While things often feel better if you’re always positive and believe that things will work, in reality, it’s better to plan for failure. There are several things which can break down or go wrong in a ZTP solution.

Bricking the device

Ok, bricking is perhaps taking it too far, but what you want to avoid is saving an invalid configuration to flash making the device inaccessible. Once someone on site is forced to console into the device you end up wasting time. Up until now, we haven’t saved any of the configurations on any of the provisioned devices. What you want to avoid is applying the configuration to the wrong device and shutting down interfaces which you need, or assigning incorrect IP subnets.

Try to validate as much as possible after the device has received its initial configuration before writing the changes to disk.

During development

As you are creating the ZTP app make sure keep an eye on the output from the TFTP server and the RQ worker. If there’s something wrong in the code these are the places where you will be able to get a clear idea of what’s wrong.
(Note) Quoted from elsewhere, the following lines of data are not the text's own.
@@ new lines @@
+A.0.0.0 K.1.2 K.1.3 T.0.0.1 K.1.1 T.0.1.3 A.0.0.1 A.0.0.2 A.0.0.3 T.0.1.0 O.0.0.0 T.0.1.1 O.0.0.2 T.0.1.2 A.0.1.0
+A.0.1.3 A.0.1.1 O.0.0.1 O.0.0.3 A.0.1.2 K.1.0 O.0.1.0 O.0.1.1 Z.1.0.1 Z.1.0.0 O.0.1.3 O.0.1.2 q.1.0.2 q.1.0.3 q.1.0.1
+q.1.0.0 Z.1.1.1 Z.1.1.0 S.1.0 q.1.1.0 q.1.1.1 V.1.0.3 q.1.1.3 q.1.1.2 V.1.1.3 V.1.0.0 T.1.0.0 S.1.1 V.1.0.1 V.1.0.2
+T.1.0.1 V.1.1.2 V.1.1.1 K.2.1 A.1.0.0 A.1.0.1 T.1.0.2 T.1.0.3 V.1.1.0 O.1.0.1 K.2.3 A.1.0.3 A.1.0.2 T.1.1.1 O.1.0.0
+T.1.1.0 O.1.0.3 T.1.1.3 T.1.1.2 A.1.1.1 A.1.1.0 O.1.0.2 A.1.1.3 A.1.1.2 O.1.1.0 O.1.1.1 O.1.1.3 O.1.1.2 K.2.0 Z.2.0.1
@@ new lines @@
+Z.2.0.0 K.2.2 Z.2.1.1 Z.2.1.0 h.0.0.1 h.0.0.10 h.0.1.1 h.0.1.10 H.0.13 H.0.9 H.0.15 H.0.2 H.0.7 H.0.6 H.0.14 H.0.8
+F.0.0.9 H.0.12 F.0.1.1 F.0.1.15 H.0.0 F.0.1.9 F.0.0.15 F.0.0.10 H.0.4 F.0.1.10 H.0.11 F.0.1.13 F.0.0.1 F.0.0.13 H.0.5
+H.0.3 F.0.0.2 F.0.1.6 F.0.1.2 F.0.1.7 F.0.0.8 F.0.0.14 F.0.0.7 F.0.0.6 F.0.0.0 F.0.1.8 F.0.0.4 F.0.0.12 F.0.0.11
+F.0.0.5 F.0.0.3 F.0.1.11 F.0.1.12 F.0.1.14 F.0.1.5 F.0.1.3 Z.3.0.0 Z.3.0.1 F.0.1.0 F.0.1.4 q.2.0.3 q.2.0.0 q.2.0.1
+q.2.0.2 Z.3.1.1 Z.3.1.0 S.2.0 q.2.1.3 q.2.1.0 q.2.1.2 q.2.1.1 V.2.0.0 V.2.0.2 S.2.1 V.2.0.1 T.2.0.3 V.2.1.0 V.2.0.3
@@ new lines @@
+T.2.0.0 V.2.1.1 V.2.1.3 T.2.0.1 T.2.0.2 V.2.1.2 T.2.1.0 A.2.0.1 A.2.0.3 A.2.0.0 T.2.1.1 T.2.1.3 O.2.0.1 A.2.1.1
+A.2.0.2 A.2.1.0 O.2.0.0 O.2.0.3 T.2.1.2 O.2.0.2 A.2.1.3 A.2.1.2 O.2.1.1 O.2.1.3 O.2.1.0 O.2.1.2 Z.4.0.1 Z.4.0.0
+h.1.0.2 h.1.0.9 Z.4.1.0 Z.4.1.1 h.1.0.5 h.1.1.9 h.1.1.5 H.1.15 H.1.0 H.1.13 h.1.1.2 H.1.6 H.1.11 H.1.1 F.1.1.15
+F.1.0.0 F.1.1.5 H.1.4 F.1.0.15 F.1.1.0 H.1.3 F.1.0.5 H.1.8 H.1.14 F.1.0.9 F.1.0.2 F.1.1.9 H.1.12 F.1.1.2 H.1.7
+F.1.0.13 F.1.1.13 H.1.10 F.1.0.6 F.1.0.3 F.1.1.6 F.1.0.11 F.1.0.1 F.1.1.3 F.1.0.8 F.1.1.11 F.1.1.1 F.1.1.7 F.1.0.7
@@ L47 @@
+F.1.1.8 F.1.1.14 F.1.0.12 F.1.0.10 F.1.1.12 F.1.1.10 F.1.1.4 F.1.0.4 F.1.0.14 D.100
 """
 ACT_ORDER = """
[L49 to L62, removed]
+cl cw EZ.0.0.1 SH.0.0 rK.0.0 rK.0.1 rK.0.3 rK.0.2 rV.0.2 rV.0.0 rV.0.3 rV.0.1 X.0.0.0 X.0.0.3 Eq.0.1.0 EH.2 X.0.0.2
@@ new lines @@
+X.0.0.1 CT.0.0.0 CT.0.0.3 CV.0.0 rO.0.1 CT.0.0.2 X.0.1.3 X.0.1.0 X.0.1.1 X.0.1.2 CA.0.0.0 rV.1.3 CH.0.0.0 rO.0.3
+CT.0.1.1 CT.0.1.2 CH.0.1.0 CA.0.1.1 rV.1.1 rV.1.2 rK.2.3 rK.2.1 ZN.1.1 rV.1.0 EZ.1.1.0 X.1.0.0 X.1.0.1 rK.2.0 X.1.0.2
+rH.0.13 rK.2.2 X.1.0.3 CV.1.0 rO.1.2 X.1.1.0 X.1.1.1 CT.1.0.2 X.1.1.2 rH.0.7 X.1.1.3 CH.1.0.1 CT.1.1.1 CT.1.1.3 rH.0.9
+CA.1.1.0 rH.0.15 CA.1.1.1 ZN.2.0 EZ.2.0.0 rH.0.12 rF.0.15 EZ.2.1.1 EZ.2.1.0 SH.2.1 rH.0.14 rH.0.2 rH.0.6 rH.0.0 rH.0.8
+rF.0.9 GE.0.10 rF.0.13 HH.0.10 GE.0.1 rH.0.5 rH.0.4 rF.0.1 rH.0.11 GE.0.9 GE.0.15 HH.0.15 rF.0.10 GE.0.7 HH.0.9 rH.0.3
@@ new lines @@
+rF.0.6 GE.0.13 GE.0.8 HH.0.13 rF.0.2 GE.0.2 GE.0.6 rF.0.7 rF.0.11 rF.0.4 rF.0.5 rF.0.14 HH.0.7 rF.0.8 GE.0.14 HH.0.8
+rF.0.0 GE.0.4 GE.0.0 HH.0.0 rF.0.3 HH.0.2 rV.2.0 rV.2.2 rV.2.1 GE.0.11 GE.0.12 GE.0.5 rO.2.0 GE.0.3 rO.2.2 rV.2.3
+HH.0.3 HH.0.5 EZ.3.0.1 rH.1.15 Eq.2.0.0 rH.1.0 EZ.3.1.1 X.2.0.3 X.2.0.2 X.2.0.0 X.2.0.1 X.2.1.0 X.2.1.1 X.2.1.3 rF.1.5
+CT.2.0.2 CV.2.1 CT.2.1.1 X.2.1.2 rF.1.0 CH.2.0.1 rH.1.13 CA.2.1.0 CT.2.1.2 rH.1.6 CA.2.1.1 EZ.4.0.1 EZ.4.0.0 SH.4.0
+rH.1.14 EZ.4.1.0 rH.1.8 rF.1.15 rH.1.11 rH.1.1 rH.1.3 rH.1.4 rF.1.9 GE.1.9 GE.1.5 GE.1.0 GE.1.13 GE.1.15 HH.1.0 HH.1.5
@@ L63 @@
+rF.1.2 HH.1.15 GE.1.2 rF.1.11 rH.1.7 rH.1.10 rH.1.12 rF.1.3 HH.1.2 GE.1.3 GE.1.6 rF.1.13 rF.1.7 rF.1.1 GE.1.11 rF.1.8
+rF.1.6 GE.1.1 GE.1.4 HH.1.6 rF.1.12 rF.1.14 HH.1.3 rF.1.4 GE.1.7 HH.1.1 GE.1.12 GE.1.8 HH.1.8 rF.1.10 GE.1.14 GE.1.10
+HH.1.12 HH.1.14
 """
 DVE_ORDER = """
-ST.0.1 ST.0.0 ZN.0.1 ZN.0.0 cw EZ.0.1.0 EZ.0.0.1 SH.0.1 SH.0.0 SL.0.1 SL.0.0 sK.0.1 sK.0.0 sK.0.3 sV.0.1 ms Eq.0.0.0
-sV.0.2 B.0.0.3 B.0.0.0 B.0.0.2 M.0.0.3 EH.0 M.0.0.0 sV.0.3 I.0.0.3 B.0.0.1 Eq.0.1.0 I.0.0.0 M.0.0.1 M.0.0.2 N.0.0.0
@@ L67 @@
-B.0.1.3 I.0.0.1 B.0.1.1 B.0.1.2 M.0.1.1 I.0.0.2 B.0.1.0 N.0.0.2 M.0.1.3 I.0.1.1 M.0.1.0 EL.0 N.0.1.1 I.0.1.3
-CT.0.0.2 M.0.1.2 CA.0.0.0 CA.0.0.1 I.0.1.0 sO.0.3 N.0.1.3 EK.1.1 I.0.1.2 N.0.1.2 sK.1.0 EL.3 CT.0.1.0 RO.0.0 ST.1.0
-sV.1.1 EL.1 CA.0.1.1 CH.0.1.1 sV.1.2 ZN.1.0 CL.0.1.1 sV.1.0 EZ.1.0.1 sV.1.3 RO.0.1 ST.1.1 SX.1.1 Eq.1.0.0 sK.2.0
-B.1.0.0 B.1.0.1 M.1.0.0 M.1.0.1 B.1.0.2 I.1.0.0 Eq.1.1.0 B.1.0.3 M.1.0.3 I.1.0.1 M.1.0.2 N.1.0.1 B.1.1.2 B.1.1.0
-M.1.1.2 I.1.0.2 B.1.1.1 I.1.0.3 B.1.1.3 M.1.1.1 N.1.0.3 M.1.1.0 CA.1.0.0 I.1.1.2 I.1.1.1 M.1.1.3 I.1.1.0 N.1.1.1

Test things in small components. You don’t have to wait for your devices to boot up to see which configuration is sent from the TFTP server, it’s faster to test the TFTP server locally and request a file.

tftp 127.0.0.1
get og-sw-01__fa0_7.cfg

Timeouts and the inventory

In this tutorial we’ve been using a very simple inventory which loads almost instantly. If your inventory is hidden behind a web API and the TFTP server needs to collect data from that prior to serving a configuration file to the client it might take too much time, allowing for the TFTP request to timeout. It would be fully possible to move this around and auto-generate the configuration files from the inventory so that the TFTP server instead just reads static files that you have already created.

Test in a lab first

Even though everything should work and looks easy, make sure you test this in a lab environment first. Unfortunately, the behavior of devices can differ between versions and platforms. It’s much easier to know what to expect if you’ve tried a test provisioning first before sending out devices and having to console them through the laptop of an installation technician.